Upstairs in the literal closet, I shook with repressed laughter because I've known Silas's secret for years. I saw him in a local bar once, his arms around another man, kissing him like a man kisses a woman. I thought later that I should have just marched up to him then and there and said, "Hey Silas, how's it hanging?" and end this secret-keeping.
The next morning, Sunday, I woke up sick with dread. What if he'd caught a glimpse of me at the bar? What if my co-workers recognized him after I'd left, what if they'd talked to him? I'd been known to show off pictures of him at work. "Look at my handsome older brother, the eligible bachelor..."
But I'm good at keeping secrets. When mom asked about girls' night out, I said I hadn't gone because I seemed to be catching a bug. I didn't have to explain about going to a drag show at a gay bar, or the fact that one of my co-workers was in the drag show. I'd been excited to tell the family shocking stories of drag queens and same-sex relationships, and to get a good rousing debate going with Elizabeth, my highly religious sister, and Melanie, the resident devil's advocate. But I kept quiet and to myself, continuing the pretense that I was coming down with something.
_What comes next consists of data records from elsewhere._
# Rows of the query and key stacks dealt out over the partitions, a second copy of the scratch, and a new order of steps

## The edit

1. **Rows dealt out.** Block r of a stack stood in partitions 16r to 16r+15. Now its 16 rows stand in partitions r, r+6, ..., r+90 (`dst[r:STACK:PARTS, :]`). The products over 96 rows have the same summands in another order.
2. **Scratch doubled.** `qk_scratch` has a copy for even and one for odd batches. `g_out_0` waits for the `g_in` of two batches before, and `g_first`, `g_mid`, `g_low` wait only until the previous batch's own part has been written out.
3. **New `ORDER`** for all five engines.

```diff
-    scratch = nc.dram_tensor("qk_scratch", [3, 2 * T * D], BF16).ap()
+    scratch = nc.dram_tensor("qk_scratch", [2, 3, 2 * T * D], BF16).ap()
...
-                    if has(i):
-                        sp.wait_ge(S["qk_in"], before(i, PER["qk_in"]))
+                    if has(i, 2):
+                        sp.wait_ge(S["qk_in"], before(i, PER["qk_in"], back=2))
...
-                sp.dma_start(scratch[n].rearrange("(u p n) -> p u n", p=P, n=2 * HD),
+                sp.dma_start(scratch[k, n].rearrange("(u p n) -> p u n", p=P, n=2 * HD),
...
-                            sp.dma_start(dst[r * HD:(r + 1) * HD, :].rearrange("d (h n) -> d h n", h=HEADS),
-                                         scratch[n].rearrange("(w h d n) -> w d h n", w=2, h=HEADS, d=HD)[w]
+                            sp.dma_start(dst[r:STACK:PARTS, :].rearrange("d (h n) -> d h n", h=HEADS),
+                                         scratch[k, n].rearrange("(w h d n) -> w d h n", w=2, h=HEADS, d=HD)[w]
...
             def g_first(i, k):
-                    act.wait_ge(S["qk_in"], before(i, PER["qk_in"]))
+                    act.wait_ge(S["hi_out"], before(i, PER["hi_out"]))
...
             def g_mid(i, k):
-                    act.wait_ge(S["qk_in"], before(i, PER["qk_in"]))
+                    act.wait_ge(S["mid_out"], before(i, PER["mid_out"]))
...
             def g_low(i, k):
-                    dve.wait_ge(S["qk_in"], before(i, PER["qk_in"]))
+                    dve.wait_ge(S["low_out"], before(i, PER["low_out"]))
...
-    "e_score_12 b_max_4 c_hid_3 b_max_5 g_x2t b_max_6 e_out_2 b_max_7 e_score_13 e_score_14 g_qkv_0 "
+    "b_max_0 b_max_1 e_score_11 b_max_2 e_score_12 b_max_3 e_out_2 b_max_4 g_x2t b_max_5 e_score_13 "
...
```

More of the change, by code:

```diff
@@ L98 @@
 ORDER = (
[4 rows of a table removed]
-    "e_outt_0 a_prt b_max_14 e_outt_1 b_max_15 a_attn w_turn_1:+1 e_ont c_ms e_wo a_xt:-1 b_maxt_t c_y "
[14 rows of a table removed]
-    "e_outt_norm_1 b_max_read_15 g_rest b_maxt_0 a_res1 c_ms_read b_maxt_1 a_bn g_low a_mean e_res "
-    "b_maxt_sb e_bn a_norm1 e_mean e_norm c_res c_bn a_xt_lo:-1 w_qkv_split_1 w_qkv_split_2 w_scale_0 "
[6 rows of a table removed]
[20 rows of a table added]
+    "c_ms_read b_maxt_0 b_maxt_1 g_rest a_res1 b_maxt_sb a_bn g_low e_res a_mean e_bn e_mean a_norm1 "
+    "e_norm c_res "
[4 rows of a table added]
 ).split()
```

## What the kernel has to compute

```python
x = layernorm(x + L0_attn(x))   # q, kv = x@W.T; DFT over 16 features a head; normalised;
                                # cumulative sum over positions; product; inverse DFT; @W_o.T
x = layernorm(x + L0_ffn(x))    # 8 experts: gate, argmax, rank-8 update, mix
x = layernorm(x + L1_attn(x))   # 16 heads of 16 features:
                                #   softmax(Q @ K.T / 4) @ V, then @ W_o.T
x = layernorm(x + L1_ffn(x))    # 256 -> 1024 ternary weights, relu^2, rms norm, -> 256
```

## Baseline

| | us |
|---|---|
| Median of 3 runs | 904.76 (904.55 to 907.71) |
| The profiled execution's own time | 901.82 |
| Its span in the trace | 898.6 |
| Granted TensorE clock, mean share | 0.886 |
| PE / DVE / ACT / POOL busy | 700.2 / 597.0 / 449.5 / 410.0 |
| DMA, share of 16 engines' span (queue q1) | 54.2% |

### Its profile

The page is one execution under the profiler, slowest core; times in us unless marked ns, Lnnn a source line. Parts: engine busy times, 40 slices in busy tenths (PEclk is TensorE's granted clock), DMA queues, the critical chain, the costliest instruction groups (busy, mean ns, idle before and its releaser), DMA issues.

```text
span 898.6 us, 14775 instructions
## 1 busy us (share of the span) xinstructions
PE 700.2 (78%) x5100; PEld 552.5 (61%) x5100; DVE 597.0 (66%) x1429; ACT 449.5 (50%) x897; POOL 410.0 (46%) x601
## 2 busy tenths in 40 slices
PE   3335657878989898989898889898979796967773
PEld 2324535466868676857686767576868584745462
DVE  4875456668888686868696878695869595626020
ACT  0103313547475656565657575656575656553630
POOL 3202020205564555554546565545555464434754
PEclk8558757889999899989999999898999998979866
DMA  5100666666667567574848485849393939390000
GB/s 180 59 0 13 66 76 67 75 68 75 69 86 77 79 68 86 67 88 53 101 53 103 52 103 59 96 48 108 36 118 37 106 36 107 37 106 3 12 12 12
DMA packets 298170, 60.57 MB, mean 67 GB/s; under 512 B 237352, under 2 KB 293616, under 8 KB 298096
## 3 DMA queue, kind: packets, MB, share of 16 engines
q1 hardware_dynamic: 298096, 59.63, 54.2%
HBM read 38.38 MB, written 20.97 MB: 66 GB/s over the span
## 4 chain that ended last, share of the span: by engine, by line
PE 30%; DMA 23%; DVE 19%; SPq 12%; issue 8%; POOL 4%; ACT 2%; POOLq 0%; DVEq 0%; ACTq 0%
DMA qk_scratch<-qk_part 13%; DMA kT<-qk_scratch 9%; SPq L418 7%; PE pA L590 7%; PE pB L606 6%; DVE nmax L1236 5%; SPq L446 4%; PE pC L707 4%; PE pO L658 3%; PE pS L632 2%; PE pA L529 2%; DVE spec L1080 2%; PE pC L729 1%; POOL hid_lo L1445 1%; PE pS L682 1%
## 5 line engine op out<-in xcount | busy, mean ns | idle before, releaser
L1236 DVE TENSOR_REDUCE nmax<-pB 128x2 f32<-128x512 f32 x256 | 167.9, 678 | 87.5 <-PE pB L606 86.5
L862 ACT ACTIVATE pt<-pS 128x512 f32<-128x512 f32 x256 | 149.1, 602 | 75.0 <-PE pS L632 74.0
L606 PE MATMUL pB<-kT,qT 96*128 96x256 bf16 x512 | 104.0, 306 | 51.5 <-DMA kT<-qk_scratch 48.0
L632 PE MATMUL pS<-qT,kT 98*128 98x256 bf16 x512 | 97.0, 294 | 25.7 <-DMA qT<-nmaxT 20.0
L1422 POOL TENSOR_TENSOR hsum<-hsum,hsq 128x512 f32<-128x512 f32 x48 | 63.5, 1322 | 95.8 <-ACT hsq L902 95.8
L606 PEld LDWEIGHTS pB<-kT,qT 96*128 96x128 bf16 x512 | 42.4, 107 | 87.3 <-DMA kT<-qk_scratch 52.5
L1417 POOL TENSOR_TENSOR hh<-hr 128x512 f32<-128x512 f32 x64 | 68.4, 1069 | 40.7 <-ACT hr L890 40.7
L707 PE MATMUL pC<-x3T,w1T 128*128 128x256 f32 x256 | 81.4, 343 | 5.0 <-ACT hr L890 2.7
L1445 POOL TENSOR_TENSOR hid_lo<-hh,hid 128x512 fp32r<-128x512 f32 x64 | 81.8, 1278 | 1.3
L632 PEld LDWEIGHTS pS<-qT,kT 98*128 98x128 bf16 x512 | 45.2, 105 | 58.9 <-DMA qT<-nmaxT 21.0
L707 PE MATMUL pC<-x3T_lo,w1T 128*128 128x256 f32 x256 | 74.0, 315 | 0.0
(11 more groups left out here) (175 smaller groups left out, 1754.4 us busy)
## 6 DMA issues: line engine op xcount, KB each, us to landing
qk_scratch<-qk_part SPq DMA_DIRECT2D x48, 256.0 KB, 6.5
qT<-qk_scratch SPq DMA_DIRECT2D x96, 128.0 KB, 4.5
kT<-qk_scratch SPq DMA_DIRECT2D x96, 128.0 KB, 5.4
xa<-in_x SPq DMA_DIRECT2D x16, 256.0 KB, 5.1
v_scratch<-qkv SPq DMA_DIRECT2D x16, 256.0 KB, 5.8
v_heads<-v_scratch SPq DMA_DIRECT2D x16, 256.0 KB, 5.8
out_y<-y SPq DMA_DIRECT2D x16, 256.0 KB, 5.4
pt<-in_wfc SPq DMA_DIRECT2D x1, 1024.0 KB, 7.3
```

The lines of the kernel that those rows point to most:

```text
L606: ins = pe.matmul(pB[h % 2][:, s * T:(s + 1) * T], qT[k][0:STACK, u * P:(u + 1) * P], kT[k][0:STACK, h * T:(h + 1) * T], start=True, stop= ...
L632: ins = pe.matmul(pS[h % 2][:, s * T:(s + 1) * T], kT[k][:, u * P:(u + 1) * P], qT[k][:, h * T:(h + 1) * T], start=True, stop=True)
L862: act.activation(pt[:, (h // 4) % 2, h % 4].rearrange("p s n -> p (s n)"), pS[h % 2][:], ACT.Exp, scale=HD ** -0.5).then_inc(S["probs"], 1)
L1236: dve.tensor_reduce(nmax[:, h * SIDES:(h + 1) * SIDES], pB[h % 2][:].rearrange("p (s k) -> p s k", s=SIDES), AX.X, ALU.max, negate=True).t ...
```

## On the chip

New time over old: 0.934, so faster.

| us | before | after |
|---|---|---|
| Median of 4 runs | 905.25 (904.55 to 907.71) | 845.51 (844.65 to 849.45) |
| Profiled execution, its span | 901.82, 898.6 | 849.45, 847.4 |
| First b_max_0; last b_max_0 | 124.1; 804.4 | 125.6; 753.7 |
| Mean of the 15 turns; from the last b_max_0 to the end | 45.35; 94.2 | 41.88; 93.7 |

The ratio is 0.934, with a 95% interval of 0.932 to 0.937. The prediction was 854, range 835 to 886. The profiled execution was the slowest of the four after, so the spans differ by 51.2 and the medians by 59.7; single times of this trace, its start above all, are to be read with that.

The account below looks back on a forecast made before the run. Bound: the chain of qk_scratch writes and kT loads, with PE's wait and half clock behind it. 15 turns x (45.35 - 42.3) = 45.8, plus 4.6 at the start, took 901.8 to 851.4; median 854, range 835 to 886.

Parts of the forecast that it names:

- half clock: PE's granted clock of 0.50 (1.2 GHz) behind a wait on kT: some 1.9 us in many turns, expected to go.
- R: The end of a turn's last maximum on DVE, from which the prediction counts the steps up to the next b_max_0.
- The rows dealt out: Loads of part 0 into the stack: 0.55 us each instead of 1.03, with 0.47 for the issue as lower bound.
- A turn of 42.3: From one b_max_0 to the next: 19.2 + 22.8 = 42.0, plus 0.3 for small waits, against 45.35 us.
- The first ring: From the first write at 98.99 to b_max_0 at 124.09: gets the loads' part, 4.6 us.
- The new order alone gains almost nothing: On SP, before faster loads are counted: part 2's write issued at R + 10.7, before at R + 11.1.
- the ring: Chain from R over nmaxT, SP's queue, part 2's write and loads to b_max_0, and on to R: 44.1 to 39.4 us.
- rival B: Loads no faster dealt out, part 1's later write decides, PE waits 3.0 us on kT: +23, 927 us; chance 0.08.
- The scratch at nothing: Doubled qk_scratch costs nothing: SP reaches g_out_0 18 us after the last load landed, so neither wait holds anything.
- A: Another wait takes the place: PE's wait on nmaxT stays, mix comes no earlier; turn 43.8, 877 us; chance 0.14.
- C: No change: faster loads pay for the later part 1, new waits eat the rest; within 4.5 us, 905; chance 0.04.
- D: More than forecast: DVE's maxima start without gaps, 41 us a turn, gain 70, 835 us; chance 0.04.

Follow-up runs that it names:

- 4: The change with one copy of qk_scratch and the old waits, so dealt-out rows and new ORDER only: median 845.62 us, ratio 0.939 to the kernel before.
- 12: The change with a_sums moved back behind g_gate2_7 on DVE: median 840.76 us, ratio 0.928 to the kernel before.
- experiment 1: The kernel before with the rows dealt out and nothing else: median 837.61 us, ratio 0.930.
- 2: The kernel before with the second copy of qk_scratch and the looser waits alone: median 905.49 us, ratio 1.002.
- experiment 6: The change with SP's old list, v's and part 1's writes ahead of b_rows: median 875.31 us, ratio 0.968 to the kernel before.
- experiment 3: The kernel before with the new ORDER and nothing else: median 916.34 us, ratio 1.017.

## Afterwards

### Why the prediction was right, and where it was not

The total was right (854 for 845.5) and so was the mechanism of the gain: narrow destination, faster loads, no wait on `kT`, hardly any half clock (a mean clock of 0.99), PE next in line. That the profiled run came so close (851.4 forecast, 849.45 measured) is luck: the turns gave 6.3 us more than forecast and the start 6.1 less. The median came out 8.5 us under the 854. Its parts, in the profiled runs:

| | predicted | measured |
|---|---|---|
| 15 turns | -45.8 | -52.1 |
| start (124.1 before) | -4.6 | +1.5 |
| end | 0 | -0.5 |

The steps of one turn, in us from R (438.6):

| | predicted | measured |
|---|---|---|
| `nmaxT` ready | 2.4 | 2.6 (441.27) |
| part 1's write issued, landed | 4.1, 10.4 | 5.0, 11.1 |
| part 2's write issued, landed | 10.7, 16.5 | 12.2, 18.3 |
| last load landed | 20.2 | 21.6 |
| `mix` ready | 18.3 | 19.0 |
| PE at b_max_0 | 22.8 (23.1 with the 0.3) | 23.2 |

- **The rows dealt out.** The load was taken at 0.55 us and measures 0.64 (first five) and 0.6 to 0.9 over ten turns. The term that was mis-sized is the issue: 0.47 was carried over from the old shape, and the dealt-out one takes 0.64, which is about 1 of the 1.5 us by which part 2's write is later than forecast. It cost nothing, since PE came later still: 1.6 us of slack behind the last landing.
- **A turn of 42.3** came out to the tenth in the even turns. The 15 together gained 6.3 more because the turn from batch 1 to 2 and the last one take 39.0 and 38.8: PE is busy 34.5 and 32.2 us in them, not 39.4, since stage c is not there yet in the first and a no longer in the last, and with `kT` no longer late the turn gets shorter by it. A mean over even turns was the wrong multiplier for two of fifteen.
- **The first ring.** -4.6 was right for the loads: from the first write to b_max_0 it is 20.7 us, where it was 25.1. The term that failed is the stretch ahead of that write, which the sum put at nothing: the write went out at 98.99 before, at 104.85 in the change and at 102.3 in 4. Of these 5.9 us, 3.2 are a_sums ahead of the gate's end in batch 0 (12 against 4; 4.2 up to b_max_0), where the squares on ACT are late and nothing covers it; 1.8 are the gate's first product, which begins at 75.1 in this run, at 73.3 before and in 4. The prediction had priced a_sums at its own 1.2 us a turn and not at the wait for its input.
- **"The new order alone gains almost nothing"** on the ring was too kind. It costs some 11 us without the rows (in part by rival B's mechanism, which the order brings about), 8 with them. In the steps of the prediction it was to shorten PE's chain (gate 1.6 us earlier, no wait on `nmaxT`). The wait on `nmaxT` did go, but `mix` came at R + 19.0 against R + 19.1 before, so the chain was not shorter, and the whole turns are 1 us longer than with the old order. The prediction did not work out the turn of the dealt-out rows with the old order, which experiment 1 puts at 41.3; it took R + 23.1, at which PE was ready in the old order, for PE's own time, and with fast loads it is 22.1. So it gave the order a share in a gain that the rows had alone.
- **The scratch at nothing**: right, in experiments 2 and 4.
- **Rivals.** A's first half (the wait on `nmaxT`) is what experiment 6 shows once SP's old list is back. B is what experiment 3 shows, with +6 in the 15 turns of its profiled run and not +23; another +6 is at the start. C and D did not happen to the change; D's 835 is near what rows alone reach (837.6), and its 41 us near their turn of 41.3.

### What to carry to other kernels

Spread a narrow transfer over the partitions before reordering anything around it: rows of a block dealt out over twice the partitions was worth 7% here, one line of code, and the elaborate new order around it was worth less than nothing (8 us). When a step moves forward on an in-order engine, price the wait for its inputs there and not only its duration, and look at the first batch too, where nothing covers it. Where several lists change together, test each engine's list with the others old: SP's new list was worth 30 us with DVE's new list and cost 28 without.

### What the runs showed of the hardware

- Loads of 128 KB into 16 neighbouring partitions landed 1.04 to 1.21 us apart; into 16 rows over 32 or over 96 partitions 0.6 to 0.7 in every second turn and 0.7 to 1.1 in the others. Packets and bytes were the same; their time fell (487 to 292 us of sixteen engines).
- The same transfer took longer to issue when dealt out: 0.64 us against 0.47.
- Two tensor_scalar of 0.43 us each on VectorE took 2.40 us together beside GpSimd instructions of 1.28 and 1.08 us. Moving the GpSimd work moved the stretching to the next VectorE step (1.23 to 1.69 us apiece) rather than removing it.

The next Sunday was easier. I was getting used to knowing that my brother was gay. I didn't personally have a problem with it, anyway. I always liked gay people. They seem honest, somehow, as if they've done their soul-searching and come out of it more whole than other people. And they were attractive to me for their youthful pursuit of self-discovery. I yearned for gay boyfriends – campy queens with a flair for drama. As far as Silas, who was no campy queen, well, I just needed a little time to focus my lens of knowledge in this new way.
I always worried that Silas would marry someone I didn't like. He was the big brother, and as such, he was larger than life, a hero, and he belonged to us. A boy who'd grown up surrounded by four sisters, teasing and tormenting, and greeting their dates at the door with a scowl. He'd never approved of our choices in men. Once I knew his secret, I could kind of see why.
I felt a moment of sheer relief that made me giddy. Soon they all would know about Silas. It struck me as too silly that I was sitting in my closet listening to family secrets, while Silas has been in his own closet all this time for no purpose. I imagined, for a moment, the bru-ha-ha his news will create next Sunday. It might be the most exciting Sunday of all time.
And then the horror slammed home. My mother expected to be dead before Sunday. She was setting us up to continue without her – setting us up to have "issues." If Silas came out of the closet, we'd have something to talk about.